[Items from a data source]
━━━━━━━━

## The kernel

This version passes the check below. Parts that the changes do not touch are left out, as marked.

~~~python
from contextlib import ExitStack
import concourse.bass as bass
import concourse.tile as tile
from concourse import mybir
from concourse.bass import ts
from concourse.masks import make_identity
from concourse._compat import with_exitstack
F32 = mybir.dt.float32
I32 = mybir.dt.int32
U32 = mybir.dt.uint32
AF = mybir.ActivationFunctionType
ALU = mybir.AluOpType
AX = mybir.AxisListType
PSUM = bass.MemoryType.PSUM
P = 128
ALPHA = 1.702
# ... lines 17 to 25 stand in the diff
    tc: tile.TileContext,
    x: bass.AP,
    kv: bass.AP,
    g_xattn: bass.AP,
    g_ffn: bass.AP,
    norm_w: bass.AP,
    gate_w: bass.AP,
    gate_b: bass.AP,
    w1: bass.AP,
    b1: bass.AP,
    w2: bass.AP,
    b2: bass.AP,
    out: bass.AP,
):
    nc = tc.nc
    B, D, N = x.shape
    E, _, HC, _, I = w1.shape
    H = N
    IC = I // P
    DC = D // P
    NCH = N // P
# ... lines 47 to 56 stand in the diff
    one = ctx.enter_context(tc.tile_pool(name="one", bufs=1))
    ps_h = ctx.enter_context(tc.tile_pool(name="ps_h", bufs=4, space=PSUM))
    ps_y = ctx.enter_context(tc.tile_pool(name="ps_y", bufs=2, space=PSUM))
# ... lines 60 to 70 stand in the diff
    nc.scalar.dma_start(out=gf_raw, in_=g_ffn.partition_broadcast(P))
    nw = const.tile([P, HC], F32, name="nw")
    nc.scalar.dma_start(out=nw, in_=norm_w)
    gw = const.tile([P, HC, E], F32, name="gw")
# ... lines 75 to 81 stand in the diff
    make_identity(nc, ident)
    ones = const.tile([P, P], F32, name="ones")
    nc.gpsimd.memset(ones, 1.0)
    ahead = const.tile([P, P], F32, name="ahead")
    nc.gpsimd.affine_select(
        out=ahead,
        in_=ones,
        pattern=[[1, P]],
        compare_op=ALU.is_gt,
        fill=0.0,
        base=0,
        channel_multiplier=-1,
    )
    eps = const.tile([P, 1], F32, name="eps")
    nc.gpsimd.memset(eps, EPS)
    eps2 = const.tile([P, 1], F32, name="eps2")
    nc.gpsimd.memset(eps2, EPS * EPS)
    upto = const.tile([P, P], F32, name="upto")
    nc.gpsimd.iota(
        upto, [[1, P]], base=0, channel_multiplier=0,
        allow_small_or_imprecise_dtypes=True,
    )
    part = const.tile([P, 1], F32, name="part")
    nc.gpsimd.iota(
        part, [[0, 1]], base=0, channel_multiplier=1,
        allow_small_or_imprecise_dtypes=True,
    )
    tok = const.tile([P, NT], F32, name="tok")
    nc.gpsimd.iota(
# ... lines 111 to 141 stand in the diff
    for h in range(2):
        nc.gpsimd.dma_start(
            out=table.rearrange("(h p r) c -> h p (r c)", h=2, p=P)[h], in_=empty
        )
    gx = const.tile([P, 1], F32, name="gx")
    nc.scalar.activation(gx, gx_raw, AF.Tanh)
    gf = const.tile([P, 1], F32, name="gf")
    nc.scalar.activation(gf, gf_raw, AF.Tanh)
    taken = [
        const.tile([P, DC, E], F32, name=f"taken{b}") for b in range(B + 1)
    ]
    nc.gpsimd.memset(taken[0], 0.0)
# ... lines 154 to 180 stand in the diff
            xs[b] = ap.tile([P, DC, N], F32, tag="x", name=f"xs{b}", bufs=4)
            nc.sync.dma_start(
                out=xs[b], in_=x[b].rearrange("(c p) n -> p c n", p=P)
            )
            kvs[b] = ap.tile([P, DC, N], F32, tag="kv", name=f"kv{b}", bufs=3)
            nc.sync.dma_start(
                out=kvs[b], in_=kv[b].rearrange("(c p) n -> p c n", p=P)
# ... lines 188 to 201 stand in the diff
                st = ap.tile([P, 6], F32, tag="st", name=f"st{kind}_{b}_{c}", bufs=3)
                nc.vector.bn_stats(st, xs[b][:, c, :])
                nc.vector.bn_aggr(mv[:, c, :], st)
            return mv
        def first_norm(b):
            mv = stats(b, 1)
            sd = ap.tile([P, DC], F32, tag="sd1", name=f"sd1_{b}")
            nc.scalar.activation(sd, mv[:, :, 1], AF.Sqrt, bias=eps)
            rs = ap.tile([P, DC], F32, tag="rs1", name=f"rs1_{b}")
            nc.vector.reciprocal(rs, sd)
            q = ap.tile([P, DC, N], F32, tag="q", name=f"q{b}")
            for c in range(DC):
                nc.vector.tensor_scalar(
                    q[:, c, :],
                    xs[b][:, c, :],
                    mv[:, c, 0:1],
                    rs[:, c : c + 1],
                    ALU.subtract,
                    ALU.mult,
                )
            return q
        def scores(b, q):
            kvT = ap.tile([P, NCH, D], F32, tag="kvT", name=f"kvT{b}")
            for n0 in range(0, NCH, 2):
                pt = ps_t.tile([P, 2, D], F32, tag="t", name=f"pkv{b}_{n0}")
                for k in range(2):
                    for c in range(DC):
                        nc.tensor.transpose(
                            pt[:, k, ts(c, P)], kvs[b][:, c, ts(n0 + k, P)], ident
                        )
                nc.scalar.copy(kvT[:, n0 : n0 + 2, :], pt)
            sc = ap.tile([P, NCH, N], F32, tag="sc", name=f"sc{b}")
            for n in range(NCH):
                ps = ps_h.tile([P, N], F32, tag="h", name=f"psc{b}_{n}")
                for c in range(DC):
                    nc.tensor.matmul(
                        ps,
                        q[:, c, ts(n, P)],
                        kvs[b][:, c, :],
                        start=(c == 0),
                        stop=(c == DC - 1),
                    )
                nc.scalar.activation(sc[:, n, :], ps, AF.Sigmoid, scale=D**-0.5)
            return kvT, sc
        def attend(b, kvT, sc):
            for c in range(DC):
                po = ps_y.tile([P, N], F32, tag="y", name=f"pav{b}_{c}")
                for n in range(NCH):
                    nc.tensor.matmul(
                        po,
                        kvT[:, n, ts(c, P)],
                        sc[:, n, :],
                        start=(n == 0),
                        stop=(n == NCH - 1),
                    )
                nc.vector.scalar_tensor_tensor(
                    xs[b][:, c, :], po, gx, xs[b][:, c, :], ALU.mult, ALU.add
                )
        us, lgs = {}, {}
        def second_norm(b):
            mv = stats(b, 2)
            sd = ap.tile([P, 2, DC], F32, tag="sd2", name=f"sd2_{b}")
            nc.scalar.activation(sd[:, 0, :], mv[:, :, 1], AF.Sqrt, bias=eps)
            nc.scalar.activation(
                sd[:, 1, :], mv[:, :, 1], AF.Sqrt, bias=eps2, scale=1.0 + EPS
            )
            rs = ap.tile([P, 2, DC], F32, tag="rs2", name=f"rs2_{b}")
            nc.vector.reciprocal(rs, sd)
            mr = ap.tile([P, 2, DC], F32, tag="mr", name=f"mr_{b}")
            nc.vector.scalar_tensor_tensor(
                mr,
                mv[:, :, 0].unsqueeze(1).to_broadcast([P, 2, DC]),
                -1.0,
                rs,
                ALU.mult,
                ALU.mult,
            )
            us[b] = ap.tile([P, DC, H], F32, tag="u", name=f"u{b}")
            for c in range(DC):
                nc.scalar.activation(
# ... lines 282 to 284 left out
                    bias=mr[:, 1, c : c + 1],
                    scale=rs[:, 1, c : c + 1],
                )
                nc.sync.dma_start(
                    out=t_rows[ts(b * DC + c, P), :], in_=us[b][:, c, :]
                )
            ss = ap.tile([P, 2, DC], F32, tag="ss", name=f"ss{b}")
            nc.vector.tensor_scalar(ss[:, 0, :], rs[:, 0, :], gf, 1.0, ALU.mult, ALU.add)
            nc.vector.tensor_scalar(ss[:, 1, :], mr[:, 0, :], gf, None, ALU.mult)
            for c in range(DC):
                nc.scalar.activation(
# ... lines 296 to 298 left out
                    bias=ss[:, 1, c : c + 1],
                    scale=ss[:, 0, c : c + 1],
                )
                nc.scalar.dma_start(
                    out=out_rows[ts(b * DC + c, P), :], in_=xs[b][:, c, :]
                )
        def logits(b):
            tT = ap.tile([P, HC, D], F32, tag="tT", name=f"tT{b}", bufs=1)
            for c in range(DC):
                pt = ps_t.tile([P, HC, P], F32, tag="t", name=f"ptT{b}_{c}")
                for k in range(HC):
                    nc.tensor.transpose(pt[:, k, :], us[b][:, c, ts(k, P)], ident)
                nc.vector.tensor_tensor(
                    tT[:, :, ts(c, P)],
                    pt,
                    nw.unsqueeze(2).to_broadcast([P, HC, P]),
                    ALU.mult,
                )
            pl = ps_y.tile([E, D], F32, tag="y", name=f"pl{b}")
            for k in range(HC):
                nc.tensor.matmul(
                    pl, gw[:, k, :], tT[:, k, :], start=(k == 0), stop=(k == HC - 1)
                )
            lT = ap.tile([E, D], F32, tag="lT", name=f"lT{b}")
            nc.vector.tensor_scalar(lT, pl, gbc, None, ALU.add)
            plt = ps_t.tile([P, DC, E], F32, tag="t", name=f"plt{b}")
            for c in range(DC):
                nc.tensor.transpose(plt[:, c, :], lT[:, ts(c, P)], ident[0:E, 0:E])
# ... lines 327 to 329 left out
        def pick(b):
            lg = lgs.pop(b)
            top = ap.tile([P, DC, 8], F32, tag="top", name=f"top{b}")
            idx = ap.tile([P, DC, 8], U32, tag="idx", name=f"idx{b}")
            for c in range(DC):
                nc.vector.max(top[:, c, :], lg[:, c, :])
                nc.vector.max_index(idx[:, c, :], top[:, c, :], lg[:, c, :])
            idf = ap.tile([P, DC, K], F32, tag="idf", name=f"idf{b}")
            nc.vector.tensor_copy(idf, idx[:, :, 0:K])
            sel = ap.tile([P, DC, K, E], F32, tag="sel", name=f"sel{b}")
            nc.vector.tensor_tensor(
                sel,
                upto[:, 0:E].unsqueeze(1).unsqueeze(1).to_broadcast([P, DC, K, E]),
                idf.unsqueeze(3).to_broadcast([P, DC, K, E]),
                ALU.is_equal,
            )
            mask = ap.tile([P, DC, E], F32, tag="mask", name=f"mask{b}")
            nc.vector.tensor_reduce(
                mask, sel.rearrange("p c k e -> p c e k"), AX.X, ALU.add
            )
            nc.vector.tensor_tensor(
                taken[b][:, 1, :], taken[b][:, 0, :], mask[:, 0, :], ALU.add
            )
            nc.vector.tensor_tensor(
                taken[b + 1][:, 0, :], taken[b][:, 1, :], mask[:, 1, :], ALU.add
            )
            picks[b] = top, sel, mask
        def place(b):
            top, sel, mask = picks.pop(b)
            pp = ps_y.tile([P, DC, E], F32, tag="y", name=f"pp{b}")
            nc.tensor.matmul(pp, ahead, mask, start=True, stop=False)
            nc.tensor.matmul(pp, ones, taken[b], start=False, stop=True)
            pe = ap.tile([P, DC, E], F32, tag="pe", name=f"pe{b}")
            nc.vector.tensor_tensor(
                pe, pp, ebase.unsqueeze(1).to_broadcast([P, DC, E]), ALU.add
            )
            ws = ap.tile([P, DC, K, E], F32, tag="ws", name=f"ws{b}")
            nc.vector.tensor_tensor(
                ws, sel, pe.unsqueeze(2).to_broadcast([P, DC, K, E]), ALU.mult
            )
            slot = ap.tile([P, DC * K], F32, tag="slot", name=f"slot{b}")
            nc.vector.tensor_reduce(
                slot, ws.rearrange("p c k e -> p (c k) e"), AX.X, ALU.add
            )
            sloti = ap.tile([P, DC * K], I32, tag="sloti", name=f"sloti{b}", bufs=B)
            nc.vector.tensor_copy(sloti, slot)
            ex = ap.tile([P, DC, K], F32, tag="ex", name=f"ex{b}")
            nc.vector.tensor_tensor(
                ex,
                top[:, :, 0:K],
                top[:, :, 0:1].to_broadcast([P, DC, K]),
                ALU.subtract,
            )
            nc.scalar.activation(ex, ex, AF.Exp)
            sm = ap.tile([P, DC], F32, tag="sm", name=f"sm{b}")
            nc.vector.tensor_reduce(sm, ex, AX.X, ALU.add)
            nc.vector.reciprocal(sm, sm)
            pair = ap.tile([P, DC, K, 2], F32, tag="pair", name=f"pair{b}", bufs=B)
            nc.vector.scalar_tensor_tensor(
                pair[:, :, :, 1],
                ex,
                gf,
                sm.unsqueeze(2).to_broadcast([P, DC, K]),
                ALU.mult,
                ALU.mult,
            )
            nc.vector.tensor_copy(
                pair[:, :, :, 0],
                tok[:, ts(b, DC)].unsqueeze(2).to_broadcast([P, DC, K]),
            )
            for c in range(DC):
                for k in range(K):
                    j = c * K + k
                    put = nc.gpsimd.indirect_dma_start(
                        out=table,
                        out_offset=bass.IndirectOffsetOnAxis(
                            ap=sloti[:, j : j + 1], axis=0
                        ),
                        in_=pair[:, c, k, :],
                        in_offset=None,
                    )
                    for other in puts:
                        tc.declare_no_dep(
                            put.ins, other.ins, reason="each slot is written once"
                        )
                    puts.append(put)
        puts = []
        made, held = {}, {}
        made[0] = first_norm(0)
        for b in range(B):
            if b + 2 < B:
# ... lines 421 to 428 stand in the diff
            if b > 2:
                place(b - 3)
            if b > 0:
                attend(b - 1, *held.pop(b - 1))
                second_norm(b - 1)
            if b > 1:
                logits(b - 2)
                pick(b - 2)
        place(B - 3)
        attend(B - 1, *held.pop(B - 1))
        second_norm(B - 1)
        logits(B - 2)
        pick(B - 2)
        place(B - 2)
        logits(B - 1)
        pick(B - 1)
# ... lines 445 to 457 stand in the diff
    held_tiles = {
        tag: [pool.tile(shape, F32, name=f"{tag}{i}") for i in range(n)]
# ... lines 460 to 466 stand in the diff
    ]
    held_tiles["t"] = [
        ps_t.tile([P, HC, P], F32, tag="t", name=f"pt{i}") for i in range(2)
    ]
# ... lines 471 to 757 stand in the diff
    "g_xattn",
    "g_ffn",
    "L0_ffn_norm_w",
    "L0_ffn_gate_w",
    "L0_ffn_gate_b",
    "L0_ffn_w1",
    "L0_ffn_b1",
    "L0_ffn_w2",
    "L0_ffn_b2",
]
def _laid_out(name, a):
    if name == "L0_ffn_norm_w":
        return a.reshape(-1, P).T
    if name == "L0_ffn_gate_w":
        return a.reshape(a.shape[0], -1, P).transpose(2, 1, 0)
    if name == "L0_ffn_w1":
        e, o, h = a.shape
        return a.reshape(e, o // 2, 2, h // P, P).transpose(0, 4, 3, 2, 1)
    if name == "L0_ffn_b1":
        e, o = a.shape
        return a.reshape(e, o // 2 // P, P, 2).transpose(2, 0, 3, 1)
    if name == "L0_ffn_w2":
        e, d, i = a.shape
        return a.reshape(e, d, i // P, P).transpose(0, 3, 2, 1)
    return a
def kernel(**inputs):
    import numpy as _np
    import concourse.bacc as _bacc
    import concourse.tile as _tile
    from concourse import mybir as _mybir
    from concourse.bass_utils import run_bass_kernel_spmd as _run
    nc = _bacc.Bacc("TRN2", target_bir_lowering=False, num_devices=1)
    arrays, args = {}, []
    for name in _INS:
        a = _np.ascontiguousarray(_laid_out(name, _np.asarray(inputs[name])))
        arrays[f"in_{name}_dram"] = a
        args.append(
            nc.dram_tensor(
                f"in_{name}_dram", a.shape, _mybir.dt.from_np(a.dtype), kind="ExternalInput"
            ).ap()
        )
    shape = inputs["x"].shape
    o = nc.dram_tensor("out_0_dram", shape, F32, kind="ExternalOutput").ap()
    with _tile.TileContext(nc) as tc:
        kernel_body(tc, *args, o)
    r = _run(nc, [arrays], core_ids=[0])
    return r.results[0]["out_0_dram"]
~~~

━━━━━━━━

> **INSTRUCTIONS FOR THE TASK**: Where does the word "picks" appear in the records above? Return every line that holds it.

> **WRITTEN ANSWER**:
            picks[b] = top, sel, mask
            top, sel, mask = picks.pop(b)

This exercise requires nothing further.